Super Sagless is the largest of several furniture manufacturing subsidiaries of Leggett & Platt Inc. that are located in Northeast Mississippi. Super Sagless currently employs 700 people, including 55 tool and dye makers.
Shane said that the products will outlast the upholstery part of the product.
“It isn’t a decorative piece,” he said. “It is something someone might sit in eight hours a day or more, during football season. Longevity is important. We work on continuous innovations of our products. We also make constant attempts to replace wooden components in furniture with steel components to improve longevity and the quality of the product.”
The company has worked in partnership with Mississippi State University on innovations such as developing more exotic chemistries of steel that could allow the company to use lighter gauge steel with the same strength and durability. That could reduce costs by reducing the pounds of steel that must be purchased.
It is no secret that the manufacturing industry is under intense competition in the world economy. Many jobs in the U.S. have been lost to cheaper foreign locations.
“Case goods have seen a major exodus to offshore, and there is a growth in offshore manufacturing in upholstery,” Shane said. “That is the battle. My ability to export, which I do presently quite a bit, is probably going to decline because as manufacturing capacity continues to be built in China, I won’t be exporting to China anymore. But Leggett & Platt is building factories there, so it will just leave here and go there.”
Shane describes current business as “okay,” but says he sees a definite fight to protect the 700 jobs at the plant.
“We aren’t ready to throw the towel in,” Shane said. “We’re going to continue to try to improve the price structure to remain competitive with offshore competition. We, of course, are looking in other areas and directions. We are a metal-making plant doing stamping, assembly, welding and powder coat painting. So we are looking at doing work for other companies that are outsourcing but want to stay domestic.
“The biggest problem in the past 15 months has been the escalation of steel pricing in the U.S. When our steel was competitive with China, our pricing was even or a little lower, and we were very competitive with offshore. Now our steel costs are higher — and labor and benefits are higher — it has made the job much tougher.”
The weak U.S. dollars has a big impact. It makes it harder for U.S. manufacturers to import the steel they need. And that means the steel is cheaper for foreign manufacturers.
“Foreign steel is not attracted to the U.S. because the dollar is so weak, plus China is consuming so much steel that a lot of world’s steel is going to China, which is also buying a lot of scrap metal,” Shane said.
Reducing costs, improving product
Super Sagless works to remain competitive by spending several hundred thousand dollars each year for retooling to reduce costs and improve product. Shane said the company has one of the largest and best equipped tool and dye shops in Mississippi. It builds its own tooling, tooling for other Leggett & Platt subsidiaries and tooling for other companies in Mississippi.
The company has ISO 9000 certification, and considers auto industry work a possibility.
“We are definitely going to take a look at that at least at a tier-two level,” Shane said.
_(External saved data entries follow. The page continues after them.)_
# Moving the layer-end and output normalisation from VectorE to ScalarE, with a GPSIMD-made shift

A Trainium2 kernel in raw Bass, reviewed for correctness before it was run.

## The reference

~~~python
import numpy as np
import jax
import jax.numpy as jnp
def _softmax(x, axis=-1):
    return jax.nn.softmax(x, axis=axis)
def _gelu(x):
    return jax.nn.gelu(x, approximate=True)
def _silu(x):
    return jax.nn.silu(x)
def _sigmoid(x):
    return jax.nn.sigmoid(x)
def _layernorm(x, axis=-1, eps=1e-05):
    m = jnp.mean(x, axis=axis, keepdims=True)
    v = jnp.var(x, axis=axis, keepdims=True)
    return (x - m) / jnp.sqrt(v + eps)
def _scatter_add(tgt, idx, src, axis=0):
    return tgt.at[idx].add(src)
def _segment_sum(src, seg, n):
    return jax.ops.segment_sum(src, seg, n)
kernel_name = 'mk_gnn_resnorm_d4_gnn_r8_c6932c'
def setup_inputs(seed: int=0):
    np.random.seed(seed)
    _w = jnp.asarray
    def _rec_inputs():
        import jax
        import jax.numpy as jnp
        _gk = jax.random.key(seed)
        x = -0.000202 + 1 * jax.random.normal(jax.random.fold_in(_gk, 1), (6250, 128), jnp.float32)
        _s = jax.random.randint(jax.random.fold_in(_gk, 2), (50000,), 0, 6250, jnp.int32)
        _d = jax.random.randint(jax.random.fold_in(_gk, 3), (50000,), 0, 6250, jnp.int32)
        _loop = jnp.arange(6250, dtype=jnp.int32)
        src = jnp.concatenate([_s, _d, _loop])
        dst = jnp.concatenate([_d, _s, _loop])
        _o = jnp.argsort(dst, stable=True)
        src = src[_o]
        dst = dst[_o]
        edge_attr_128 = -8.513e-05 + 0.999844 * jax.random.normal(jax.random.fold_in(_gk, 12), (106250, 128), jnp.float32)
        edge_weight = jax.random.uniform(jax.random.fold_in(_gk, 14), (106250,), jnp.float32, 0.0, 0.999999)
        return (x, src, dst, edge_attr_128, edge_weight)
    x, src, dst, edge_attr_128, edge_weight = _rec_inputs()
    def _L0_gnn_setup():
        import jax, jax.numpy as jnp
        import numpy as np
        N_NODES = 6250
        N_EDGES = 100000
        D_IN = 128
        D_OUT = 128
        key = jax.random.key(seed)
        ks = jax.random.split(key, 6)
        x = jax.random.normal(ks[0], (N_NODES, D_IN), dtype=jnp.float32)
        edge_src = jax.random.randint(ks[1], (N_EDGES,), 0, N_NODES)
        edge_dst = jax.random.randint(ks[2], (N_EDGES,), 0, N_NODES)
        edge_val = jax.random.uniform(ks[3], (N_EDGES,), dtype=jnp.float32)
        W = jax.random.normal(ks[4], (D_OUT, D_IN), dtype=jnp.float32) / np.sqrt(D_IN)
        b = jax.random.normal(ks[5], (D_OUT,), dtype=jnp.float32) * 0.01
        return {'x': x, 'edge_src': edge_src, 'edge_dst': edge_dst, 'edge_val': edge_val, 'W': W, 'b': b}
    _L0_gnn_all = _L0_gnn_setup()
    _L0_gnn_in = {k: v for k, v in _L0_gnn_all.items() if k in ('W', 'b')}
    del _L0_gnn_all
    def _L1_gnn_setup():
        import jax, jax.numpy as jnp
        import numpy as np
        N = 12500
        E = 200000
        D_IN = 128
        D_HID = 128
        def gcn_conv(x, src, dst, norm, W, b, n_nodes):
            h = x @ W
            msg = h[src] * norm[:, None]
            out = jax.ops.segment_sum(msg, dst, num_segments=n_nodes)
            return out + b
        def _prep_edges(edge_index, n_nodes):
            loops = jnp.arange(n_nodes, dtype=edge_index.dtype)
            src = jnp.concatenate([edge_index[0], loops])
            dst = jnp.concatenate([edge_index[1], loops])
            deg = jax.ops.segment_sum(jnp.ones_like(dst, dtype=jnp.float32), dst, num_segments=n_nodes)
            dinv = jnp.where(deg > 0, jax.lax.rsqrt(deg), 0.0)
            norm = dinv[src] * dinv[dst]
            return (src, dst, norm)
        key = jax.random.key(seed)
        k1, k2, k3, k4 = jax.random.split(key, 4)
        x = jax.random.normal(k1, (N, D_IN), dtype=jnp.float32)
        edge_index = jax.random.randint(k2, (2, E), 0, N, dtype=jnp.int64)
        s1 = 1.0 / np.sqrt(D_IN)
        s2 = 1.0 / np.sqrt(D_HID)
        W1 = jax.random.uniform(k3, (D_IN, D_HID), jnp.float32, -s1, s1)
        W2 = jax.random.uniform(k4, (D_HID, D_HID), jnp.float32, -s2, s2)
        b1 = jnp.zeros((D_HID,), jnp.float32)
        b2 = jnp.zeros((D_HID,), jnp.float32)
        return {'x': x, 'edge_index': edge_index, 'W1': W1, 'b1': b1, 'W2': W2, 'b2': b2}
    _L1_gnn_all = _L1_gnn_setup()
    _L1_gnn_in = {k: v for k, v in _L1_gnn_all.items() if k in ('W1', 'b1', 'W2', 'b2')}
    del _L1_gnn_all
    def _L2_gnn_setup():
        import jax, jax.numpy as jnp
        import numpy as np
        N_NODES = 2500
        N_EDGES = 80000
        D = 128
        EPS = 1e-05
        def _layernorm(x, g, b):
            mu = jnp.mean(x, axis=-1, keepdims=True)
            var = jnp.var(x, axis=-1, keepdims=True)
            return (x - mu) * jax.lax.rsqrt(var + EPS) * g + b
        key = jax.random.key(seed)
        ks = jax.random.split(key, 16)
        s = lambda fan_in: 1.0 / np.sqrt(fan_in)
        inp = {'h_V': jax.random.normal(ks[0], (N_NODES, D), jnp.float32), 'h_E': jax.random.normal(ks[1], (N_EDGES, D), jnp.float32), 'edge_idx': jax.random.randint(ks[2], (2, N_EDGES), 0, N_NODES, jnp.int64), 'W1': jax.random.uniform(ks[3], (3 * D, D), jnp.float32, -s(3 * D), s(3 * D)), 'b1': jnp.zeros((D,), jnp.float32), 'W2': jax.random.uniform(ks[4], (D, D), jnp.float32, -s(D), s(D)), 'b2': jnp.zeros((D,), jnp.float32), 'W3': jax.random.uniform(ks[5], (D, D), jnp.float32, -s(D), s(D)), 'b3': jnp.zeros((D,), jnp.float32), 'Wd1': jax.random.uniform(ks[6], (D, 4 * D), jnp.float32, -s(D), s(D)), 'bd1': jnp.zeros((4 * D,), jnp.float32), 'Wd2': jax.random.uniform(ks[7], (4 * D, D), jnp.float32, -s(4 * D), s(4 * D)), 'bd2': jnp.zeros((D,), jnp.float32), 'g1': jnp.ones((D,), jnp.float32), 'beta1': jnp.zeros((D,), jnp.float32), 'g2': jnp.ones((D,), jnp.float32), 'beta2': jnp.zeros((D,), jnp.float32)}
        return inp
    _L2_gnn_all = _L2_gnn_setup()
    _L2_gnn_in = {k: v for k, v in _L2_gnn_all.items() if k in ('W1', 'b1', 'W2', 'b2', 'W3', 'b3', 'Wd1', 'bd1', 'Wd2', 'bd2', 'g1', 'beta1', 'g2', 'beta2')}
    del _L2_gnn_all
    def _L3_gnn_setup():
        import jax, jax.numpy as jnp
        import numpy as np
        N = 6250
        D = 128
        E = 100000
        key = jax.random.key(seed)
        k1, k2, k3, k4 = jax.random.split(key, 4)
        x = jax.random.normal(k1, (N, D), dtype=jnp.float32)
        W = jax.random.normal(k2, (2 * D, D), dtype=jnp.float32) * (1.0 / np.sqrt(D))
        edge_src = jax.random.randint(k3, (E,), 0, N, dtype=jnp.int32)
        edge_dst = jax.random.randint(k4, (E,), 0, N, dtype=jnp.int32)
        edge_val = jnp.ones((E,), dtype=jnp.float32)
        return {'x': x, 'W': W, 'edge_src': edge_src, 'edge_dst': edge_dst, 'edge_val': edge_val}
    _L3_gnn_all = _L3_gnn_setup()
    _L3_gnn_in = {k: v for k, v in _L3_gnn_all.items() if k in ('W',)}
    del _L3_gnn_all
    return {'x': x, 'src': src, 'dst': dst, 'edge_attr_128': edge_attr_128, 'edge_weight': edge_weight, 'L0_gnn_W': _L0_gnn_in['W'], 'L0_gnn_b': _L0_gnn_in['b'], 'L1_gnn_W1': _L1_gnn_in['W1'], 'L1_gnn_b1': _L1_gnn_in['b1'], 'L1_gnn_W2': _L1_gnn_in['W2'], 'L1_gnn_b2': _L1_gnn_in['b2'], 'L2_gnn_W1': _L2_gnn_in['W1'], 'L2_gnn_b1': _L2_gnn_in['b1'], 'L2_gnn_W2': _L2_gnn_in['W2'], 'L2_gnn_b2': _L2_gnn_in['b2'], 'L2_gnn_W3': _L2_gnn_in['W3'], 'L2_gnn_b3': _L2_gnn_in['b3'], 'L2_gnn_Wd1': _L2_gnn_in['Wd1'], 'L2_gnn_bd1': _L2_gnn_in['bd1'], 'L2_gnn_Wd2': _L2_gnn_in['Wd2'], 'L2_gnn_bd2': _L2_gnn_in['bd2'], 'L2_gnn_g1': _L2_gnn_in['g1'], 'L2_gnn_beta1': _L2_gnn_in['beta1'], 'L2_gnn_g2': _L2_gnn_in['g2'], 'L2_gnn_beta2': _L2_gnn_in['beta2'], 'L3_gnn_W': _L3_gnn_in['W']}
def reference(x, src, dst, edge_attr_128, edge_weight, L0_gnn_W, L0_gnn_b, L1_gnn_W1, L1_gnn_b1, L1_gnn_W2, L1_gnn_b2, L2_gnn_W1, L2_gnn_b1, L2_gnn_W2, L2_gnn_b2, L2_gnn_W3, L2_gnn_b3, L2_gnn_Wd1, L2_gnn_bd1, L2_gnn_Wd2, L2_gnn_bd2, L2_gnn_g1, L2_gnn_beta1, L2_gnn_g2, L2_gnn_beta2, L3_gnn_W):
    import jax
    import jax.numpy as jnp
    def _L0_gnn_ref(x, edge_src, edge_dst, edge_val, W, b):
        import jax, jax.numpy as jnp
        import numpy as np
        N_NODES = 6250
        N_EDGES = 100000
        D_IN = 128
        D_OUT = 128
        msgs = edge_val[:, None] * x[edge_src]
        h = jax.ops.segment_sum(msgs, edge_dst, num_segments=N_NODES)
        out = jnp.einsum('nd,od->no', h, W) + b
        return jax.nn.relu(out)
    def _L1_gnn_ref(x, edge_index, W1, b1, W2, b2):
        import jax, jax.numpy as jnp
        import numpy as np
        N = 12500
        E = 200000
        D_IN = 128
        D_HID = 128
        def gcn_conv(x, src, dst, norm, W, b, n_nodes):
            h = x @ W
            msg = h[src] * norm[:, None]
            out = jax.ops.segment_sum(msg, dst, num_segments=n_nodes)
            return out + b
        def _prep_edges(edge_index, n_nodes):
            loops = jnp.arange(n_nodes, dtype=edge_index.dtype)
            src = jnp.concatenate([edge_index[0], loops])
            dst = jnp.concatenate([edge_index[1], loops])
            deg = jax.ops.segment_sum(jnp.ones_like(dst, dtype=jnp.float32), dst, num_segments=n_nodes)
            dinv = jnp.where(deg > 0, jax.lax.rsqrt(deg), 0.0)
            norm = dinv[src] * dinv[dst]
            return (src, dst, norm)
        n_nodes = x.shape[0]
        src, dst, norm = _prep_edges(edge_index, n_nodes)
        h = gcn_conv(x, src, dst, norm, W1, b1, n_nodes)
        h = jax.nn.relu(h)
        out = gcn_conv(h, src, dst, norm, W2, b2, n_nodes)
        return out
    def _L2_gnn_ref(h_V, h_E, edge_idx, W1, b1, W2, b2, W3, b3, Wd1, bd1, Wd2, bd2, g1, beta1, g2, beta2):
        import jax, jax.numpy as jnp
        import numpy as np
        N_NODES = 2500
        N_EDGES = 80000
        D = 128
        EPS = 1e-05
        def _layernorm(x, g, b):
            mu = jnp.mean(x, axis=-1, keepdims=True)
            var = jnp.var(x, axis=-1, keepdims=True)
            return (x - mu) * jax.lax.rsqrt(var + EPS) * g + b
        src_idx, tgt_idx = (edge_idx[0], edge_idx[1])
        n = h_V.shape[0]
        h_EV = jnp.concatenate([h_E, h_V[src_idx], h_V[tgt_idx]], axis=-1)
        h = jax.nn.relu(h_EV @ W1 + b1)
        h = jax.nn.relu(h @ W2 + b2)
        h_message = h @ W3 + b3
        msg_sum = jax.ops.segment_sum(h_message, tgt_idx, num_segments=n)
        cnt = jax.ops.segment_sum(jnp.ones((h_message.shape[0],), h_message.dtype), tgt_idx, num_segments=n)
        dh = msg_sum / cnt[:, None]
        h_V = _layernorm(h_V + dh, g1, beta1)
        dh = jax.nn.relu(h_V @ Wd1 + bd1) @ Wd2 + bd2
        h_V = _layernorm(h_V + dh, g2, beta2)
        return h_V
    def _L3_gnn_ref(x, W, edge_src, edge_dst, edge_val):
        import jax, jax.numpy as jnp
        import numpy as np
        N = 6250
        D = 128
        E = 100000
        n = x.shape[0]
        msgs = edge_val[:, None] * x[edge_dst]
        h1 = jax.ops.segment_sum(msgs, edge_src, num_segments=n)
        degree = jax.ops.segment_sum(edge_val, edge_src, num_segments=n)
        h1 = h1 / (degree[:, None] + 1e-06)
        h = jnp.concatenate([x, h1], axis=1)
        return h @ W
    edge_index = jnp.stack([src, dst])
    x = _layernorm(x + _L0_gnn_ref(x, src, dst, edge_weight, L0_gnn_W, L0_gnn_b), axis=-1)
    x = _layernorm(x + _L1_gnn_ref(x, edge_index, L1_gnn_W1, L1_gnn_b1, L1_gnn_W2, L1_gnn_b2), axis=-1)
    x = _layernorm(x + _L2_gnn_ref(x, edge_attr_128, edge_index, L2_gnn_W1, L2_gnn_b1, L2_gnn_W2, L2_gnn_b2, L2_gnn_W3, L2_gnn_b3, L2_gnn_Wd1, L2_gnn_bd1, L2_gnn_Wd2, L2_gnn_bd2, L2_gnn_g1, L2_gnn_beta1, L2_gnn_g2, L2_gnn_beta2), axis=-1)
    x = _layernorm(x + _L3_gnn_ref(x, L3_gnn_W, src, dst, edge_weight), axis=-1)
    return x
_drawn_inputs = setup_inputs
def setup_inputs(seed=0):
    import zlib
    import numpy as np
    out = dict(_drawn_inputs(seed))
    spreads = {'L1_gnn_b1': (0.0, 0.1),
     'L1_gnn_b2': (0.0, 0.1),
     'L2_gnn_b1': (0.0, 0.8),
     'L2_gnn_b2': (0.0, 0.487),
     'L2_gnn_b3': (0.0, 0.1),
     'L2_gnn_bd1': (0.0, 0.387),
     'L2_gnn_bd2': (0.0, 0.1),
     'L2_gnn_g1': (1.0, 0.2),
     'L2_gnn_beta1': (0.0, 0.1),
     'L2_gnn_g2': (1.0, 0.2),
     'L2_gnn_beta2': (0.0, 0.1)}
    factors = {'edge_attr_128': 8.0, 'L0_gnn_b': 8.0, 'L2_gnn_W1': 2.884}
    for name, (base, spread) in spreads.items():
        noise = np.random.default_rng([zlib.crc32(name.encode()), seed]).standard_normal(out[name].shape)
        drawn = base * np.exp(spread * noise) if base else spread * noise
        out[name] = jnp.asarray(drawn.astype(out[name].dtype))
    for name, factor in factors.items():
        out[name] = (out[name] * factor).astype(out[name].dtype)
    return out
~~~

Like most other companies, Super Sagless is concerned about tort liability. Shane said they feel fortunate to have not experienced any really bad problems. He said that may be because they do things right to avoid creating a problem in the first place. But tort liability is still a consideration.
Workforce training is also important.
“Itawamba Community College (ICC) is very, very helpful in training,” Shane said. “Most of our tool and dye makers have gone through their machining school. We also utilize other types of training such as computer classes at ICC. They are an excellent asset to Northeast Mississippi.”
The company’s name came from its first product manufactured in 1936, a webbing for upholstered furniture. The company moved to Tupelo from New Jersey nearly 50 years ago because of the growth in the upholstery furniture market in the region. In 1965 the company was purchased by publicly owned Mohasco Corp., which was the largest furniture conglomerate in the country at the time both in furniture and carpet.
Mohasco Corp. also owned Futorian Manufacturing, which was the largest upholstery manufacturer in Mississippi with plants located in New Albany and Okalona. Mohasco also owned several other furniture and carpet mills at the time. In 1988 Citicorp Venture Capital purchased Mohasco and, in 1994, Citicorp sold Super Sagless to Leggett & Platt, the present owner headquartered in Carthage, Mo.